Conduct Disorder (CD) is a disruptive type of behavioural disorder in which a child routinely violates the personal rights of others and shows no care for others’ property. CD is more often diagnosed in boys than girls and affects approximately five percent of the population under 15 years of age in the United Kingdom.
Signs/Symptoms of Conduct Disorder
There are a variety of signs/symptoms of conduct disorder, though for a formal diagnosis there must be at least one shown and it must be shown for a period of more than six months. Common signs/symptoms of CD include aggressive behaviours toward others or animals, destructive behaviours towards the property of others including harming or destroying items (including cars and homes), lying to others, stealing from others and playing truant from school. Older children and teens may also engage in behaviours harmful to themselves such as smoking and tobacco use, alcohol use, substance abuse and engaging in unprotected sexual activities.
Diagnosing Conduct Disorder
A diagnosis of Conduct Disorder must be made by a professional in child psychology. There are two types of conduct disorder and the distinction is marked by age. Child-Onset Type CD is diagnosed when at least one sign or symptom is shown, for at least six months, prior to the age of 10 years. Adolescent-Onset Type CD is diagnosed when at least one sign or symptom is show, for at least six months, after the age of 10 years but no signs or symptoms were shown prior to the age of 10 years. CD may also be described as mild, moderate or severe. Children with mild CD will exhibit few signs/symptoms and cause little harm to others. Children with moderate CD will exhibit multiple signs/symptoms and cause some harm to others. Children with severe CD will exhibit many signs/symptoms and will cause much harm to others through their actions or the consequences of their actions.
Treating Conduct Disorder
The method of treatment selected for a child with Conduct Disorder will be determined by the child’s age, signs/symptoms, and tolerance for or comfort with medications and/or therapies.
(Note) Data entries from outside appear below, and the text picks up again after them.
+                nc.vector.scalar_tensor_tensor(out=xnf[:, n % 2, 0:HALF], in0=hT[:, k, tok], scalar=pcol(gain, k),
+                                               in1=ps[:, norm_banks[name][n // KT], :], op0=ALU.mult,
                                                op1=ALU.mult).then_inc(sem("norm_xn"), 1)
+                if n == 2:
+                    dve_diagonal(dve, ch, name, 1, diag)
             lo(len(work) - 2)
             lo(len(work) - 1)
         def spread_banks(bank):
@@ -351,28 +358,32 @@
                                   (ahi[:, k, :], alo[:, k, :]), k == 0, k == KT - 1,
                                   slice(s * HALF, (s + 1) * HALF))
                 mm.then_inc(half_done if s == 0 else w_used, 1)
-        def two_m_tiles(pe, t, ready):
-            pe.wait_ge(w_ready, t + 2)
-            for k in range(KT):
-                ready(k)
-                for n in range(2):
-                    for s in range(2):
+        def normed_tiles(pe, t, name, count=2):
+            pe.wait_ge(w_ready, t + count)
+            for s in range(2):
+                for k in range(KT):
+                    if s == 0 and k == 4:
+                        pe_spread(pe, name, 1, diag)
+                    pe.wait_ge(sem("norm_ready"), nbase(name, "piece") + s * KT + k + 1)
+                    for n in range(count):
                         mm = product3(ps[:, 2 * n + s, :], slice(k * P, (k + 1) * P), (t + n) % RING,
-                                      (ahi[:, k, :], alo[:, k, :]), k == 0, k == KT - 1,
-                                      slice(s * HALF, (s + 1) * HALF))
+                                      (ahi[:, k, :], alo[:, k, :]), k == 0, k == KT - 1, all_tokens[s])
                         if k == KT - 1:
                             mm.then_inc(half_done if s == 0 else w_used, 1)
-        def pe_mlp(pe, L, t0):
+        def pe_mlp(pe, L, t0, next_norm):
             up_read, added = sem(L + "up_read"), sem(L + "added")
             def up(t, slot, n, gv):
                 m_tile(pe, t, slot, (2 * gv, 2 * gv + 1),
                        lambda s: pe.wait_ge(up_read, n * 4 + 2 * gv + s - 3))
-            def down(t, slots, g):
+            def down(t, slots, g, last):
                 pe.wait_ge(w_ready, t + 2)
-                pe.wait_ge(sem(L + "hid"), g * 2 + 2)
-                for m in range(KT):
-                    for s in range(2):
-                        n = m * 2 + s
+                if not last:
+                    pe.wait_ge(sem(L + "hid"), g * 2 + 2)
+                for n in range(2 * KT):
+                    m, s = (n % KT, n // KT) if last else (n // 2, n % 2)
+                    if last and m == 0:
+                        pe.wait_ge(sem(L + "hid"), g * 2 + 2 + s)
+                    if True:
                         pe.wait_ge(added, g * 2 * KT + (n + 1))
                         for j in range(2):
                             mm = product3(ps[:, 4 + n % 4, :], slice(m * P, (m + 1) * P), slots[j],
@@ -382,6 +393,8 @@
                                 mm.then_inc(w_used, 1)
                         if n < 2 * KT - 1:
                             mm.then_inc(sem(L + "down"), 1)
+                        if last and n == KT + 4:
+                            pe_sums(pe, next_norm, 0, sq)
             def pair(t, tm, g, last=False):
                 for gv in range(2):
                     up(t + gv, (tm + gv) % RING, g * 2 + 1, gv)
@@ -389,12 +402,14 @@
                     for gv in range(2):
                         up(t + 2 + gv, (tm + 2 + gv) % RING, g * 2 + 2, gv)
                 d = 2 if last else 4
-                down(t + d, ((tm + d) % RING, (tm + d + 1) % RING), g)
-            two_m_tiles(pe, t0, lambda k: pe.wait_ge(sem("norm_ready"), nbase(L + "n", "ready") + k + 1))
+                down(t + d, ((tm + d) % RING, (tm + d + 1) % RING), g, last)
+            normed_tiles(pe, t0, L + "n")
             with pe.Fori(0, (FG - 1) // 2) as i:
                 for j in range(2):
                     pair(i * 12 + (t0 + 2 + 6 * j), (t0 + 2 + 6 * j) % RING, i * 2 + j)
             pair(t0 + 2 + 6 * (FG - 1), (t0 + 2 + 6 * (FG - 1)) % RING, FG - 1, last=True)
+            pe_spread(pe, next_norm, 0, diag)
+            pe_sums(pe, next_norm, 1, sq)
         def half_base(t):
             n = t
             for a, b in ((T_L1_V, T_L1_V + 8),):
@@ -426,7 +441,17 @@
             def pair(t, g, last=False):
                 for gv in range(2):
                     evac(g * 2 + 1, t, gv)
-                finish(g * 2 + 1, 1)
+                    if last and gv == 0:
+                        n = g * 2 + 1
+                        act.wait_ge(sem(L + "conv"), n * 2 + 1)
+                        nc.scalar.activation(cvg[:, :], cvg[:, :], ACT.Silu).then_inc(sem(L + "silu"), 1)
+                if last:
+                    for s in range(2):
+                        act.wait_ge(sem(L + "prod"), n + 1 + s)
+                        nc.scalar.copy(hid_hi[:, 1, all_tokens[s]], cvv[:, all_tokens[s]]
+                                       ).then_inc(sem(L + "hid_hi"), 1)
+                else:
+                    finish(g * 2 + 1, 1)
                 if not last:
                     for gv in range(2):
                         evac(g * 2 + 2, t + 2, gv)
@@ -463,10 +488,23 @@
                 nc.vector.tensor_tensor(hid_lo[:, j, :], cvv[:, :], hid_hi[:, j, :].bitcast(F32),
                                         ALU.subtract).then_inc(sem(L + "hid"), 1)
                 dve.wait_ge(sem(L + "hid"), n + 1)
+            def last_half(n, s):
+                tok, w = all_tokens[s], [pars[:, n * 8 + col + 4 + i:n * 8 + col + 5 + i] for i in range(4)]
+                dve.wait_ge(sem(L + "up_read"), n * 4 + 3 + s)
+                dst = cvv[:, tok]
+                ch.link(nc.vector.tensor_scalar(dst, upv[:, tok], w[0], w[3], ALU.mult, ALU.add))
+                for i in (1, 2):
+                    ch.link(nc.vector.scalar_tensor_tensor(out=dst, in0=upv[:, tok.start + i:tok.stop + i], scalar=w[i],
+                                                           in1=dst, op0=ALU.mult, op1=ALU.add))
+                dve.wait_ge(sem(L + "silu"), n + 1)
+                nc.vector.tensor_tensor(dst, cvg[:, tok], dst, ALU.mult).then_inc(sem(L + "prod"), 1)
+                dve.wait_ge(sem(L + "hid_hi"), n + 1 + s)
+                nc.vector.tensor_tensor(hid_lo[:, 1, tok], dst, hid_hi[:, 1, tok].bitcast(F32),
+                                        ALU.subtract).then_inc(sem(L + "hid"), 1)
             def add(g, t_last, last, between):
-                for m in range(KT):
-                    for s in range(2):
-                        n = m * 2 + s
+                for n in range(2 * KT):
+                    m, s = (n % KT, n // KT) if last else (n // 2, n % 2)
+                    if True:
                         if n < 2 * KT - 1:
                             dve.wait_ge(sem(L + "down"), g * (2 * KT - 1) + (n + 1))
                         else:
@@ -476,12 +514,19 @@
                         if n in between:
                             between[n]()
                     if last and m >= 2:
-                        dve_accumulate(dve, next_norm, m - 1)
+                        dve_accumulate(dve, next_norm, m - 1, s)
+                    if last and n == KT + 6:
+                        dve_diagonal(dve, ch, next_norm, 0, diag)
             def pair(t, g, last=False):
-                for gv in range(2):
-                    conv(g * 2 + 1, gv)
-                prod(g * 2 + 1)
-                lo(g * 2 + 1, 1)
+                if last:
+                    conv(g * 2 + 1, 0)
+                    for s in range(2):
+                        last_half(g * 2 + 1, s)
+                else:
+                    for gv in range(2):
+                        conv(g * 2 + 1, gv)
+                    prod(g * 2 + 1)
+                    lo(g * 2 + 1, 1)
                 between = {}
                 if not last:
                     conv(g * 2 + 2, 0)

Main approaches to treatment include cognitive-behavioural therapy which helps to improve a child’s problem-solving, communication, impulse control and anger management skills, family therapy/counselling and possibly medication to treat the signs/symptoms of CD.
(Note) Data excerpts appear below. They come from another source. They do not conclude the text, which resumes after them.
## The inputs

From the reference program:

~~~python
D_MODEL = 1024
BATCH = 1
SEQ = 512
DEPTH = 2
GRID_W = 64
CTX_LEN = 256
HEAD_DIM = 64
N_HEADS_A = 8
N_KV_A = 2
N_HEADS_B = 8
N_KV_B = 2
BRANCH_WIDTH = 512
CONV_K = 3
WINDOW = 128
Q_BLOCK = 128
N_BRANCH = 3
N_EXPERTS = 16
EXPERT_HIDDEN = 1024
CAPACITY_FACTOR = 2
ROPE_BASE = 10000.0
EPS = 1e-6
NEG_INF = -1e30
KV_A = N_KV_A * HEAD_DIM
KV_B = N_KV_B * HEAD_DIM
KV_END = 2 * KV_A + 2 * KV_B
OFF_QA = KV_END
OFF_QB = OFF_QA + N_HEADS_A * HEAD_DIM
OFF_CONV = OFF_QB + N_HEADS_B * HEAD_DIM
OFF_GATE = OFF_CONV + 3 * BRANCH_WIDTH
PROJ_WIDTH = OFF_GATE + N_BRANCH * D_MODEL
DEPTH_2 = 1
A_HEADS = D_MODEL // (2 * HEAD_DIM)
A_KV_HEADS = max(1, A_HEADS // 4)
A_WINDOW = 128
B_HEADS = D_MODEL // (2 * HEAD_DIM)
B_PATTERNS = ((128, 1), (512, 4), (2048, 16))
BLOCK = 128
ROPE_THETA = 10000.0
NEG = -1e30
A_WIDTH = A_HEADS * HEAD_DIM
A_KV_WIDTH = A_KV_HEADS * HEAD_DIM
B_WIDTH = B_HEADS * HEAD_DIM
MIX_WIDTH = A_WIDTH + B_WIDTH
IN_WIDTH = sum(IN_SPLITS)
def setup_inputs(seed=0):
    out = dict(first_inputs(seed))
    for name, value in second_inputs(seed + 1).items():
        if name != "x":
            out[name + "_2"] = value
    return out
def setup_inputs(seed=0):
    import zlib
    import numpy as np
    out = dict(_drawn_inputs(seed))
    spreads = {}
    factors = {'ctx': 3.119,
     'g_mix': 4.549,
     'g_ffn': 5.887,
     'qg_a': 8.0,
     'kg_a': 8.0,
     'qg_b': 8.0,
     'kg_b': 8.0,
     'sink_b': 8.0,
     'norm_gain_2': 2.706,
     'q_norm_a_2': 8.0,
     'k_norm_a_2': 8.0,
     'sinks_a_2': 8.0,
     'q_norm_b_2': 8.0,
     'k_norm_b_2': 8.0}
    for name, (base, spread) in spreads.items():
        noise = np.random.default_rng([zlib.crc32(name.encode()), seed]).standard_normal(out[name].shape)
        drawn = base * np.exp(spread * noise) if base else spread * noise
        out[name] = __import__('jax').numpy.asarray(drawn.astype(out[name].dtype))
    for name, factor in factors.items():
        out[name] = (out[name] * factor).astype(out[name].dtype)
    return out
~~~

Living with Conduct Disorder
It is imperative that a child diagnosed with Conduct Disorder has a supportive family and home environment. Not only is this important for following whatever treatment programme is devised, but it helps the child realise that they are still loved and appreciated despite their behaviours. A healthy diet and plenty of exercise is also essential for children being treated for CD. Notifying teachers and tutors of a diagnosis of CD is also significant as it will help the child feel supported at school and notify educators of the child’s special needs.
Conduct Disorder is a behavioural disorder characterised by aggression, defiance and antisocial behaviour. CD must be diagnosed by a child psychology expert, and treatment may include cognitive-behavioural therapy, family counselling and/or medication to treat the signs/symptoms of the disorder. Families living with CD should remain supportive and loving towards the child with the disorder, and notify teachers and tutors so that the child will be supported at school as well.